Short-term or not, as Midwestern states lose population to the coasts as younger voters move away from the farms and shuttered factories, these states are becoming more white and older, and they are voting Republican.  They are voting Trump.  That's not going to change anytime soon, maybe not even in my lifetime.

But I don't buy that Iowa is out of play.   Not after they came within 5 points of preventing Gov. Kim Reynolds in 2016. Not after Dems took 3 of 4 House seats in 2018.

It did happen with Kentucky and West Virginia.  Pennsylvania and Michigan are still battlegrounds for now, and Minnesota and Wisconsin are also in the mix more than Iowa.  The hope for Dems in the next decade is flipping Georgia and North Carolina and fighting for Florida, and the big prize: a blue Texas.  But Iowa and I think Kansas are coming around.

Stupor Bowl Post-Game

The Chiefs defeated the Niners last night, but the loser was the American taxpayer, who gave millions to King Trump so he could hold court at Mar-A-Lago for his big game party.
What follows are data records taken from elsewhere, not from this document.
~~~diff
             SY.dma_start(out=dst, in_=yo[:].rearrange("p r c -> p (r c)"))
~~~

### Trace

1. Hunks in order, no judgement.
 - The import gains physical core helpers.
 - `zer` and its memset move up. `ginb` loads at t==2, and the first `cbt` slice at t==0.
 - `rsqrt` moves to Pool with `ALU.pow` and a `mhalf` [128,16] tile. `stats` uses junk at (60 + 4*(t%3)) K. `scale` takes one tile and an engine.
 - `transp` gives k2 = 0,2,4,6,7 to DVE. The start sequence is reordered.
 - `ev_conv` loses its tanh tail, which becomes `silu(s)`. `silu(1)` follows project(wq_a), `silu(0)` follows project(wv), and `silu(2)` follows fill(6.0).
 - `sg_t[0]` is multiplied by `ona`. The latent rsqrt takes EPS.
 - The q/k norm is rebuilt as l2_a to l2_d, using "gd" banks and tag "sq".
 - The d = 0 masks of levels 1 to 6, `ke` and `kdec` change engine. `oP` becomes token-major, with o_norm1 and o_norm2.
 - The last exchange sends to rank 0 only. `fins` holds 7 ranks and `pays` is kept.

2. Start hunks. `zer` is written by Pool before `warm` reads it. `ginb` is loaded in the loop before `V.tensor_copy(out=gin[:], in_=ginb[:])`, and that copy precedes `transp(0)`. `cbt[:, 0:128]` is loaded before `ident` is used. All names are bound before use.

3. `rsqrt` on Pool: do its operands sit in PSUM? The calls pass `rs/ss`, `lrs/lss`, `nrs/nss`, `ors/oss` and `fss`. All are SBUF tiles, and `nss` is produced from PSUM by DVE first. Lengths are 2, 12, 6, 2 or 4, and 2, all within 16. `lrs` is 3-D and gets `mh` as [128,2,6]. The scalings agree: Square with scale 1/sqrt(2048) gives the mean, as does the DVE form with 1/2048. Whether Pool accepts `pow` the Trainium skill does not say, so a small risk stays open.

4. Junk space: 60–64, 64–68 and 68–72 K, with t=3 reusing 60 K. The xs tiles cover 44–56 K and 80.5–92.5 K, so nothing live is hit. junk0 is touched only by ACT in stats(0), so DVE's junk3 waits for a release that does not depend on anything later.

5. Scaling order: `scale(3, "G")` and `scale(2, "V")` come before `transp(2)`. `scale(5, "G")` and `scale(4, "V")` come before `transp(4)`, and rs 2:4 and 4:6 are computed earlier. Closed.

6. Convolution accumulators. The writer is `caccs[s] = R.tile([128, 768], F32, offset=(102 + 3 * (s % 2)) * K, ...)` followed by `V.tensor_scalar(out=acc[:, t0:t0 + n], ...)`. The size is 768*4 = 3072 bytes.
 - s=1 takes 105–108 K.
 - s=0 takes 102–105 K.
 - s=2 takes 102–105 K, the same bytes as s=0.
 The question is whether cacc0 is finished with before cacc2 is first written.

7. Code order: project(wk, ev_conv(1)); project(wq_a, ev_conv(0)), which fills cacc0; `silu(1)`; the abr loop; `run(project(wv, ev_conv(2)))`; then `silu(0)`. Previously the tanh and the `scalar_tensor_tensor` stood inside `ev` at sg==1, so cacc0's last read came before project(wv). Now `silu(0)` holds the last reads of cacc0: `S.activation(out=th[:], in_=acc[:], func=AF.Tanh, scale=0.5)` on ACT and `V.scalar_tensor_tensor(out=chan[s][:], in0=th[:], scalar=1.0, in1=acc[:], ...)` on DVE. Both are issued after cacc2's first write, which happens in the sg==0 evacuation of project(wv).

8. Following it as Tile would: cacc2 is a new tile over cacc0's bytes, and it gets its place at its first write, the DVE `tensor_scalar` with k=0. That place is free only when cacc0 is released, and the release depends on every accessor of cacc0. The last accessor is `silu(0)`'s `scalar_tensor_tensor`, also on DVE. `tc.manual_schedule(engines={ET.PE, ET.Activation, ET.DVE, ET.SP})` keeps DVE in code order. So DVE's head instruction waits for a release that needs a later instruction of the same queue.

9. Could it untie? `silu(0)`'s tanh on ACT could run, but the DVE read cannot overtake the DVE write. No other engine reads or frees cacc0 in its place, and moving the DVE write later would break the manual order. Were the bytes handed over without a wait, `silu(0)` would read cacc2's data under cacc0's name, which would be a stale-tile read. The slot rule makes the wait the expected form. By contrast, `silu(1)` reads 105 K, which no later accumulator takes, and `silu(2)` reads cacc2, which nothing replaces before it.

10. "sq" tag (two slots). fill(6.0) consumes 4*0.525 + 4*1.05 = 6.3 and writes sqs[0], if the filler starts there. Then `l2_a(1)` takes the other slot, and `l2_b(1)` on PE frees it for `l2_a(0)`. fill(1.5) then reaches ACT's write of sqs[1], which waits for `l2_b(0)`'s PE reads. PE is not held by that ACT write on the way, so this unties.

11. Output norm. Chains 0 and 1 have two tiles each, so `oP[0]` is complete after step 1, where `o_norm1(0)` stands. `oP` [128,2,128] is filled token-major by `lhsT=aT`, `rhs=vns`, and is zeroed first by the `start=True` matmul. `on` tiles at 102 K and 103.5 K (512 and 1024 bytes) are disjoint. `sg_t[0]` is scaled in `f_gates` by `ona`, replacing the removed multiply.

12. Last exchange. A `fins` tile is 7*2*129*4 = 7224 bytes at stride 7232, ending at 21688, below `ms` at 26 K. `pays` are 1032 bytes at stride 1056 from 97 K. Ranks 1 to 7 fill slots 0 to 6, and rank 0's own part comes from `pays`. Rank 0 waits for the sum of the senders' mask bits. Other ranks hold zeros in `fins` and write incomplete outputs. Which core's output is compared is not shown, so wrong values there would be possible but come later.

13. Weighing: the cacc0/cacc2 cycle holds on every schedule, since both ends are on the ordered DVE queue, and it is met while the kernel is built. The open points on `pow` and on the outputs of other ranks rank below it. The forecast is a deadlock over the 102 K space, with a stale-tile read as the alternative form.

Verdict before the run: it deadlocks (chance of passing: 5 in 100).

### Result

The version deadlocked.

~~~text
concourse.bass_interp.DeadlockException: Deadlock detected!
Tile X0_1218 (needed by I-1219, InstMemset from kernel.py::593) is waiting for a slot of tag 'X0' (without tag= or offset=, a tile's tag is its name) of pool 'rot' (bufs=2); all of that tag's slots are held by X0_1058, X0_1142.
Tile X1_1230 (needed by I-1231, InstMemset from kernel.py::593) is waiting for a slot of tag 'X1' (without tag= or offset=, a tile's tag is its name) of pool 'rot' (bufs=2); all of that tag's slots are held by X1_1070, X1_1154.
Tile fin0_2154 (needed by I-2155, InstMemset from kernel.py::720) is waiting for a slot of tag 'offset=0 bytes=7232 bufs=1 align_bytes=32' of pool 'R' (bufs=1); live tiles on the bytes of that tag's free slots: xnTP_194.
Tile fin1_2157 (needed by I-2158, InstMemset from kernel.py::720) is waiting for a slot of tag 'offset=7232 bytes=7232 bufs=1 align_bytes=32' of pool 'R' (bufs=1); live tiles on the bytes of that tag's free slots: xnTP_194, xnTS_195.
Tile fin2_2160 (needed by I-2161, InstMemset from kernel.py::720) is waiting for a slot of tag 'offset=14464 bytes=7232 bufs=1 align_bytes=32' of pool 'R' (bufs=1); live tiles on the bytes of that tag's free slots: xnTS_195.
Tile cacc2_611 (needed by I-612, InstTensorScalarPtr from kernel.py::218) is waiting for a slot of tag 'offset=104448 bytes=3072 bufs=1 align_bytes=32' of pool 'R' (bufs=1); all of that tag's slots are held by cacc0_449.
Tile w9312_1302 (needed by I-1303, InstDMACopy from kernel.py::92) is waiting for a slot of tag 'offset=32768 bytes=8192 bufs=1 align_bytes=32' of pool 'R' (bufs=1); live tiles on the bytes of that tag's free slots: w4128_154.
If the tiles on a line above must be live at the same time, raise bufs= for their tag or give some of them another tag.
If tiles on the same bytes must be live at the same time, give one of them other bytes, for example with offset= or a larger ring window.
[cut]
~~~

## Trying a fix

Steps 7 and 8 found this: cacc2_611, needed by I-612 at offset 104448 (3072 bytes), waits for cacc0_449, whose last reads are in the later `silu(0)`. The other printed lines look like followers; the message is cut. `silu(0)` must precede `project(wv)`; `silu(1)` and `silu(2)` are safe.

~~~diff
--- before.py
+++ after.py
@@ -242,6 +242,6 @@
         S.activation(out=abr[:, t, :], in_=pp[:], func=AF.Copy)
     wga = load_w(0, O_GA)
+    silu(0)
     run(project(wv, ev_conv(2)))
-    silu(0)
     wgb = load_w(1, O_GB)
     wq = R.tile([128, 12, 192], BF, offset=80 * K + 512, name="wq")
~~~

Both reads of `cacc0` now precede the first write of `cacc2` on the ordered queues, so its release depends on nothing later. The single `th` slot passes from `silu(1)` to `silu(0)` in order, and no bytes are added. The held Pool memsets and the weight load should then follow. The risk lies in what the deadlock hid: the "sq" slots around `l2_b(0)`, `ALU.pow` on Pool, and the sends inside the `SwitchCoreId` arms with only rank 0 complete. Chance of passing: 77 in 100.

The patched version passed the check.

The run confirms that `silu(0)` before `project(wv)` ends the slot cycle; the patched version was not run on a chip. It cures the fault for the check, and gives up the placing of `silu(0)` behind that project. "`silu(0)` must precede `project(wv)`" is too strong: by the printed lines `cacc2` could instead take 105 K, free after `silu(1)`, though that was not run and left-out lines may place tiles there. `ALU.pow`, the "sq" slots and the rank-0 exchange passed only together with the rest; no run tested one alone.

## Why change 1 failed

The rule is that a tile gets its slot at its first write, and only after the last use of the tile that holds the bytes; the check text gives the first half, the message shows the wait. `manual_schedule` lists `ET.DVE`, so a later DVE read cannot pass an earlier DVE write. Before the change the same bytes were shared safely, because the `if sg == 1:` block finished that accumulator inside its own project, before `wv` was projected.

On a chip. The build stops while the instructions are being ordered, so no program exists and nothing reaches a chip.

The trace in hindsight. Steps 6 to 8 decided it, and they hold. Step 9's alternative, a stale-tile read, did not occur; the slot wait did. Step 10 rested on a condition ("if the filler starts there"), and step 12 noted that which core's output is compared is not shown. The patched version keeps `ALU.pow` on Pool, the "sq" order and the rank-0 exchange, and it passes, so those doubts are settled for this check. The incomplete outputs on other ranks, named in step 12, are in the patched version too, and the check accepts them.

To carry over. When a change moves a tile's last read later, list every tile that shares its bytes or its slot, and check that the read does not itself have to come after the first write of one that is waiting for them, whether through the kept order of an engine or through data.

Taxpayers shelled out another $3.4 million to send President Donald Trump to Florida this weekend so he could host a Super Bowl party for paying guests at his for-profit golf course.


The president’s official schedule shows him spending two and a half hours Sunday evening at a “Super Bowl LIV watch party” at Trump International Golf Club in West Palm Beach. Tickets sold for $75 each, but were only available to members of the club — the initiation fee for which reportedly runs about $450,000, with annual dues costing several thousands of dollars more.

“Well, obviously there are no TVs in the White House, so what alternative did he have?” quipped Robert Weissman, president of the liberal group Public Citizen. “He could have saved money by chartering a plane and flying club members to watch the game at the White House.”

In response to a query, White House press secretary Stephanie Grisham defended Trump’s trip and attacked HuffPost: “The premise of your story is ridiculous and false, and just more left-wing media bias on display. The president never stops working, and that includes when he is at the Winter White House.”

Her phrase “Winter White House” refers to Mar-a-Lago, the for-profit resort in Palm Beach that is several miles east of the golf course and that doubled its initiation fee from $100,000 to $200,000 after Trump was elected in 2016. Trump frequently mingles with guests at social events there.

On Saturday, for example, Trump appeared at a dinner at Mar-a-Lago arranged by the “Trumpettes,” a group his female supporters. The dinner did not appear on the president’s publicly released schedule, and in any case was a campaign event, not an “official” one.

When a pool reporter asked the White House on Saturday what work Trump did over the weekend, the reply was that he had calls and “meetings with staff.” The president did not attend a rally on Saturday for Venezuelan leader Juan Guaido, whom the United States and other governments have recognized as the legitimate president of that country. That rally began while Trump was still at his golf course, and attending it could have made him late for the start of the Trumpettes’ dinner.

"He never stops working."

Except when he's at his Florida private club hosting football game parties at our expense.

It doesn't matter which state the winner is in.



We are all subjects of King Donald The Orange now.